Our marine larvae evolution study was published in Nature Ecology & Evolution
On March 16, 2020, we published the latest research "Evolutionary transcriptomics of metazoan biphasic life cycle supports a single intercalation origin of metazoan larvae" in Nature Ecology & Evolution. This research is another important landmark of our team following the scallop genome projects (Nature Ecology & Evolution, 2017 cover paper; Nature Communications, 2017).
How metazoan larvae originated and evolved has puzzled researchers for centuries and is currently a major enigma in animal evolution and biology. At least 15 metazoan phyla exhibit a biphasic life cycle, alternating between a small, pelagic larva and a larger-bodied, benthic adult. Biphasic life cycle is central to metazoan evolution, by providing animals with the greatest developmental and morphological plasticity for versatile ecological adaptation and is considered as a major event in the evolution of animal life cycle. It is also one of the key elements driving the high diversity and prosperity of marine animal taxa. Therefore, resolving the evolution of the origin of marine larvae is of great scientific value and significance to deeply understand the macroevolutionary mechanisms of animal life cycle.

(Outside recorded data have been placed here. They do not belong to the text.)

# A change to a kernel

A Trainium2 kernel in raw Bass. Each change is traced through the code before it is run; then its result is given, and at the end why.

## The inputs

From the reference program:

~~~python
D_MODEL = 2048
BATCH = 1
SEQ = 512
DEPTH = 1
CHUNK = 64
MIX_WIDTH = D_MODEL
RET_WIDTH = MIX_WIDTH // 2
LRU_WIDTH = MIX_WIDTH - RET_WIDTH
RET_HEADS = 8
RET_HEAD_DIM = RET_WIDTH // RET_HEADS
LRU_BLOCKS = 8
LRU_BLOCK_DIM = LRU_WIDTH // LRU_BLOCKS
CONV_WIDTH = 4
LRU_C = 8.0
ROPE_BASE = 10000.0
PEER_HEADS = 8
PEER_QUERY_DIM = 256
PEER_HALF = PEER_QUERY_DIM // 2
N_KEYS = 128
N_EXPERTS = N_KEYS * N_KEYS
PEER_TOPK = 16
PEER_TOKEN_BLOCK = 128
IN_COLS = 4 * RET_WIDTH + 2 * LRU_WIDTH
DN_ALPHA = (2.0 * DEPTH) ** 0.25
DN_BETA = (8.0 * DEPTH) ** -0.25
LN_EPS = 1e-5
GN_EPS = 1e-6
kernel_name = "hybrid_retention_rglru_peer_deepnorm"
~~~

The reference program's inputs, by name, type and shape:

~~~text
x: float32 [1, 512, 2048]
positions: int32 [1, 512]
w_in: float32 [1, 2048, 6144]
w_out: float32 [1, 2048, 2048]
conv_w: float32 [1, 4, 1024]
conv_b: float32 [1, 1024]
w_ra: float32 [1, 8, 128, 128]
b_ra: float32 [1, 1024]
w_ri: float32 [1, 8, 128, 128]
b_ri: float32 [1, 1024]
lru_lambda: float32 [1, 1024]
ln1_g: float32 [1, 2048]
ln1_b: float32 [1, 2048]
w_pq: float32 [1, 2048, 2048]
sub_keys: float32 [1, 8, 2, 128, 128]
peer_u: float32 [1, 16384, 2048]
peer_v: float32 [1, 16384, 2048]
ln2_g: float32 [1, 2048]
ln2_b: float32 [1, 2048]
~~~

Due to the lack of complete fossil records and molecular data, the origin of marine larvae has been debated in the international academic community for a century. At present, there are mainly two kinds of model hypotheses: (1) the “larva-first” hypothesis, which suggests that the larval evolutionary origin predates the adult stage, and that the biphasic life cycle arose through single or multiple rounds of adult-stage addition; (2) the “adult-first” hypothesis, which suggests that the larval origin is later than the adult stage, and that the larval stage arises by multiple insertions in the late evolutionary process. Relatively speaking, the "larva-first" hypothesis has been more widely accepted by the international evolutionary development community.
By analyzing the whole development cycle transcriptome data from a variety of representative marine animal taxa, the research team skillfully applied the transcriptome age index (TAI) analysis method to deduce the evolutionary origin history of larvae. It is surprising to find that the larval stage (compared with the adult stage) shows a more "younger" expression profile throughout the life cycle, and is common in metazoan lineages. The results support that the evolutionary origin of larval stage is later than that of adult stage, thus against the "larva-first" hypothesis model that has been dominant in academic community for a long time. However, different from current “adult-first” model that assumed multiple, independent larval intercalations in major animal lineages, our findings support an “adult-first” evolutionary scenario of single metazoan larval intercalation and the first appearance of proto-larva likely occurred after the divergence of direct-developing Ctenophora from metazoan ancestor).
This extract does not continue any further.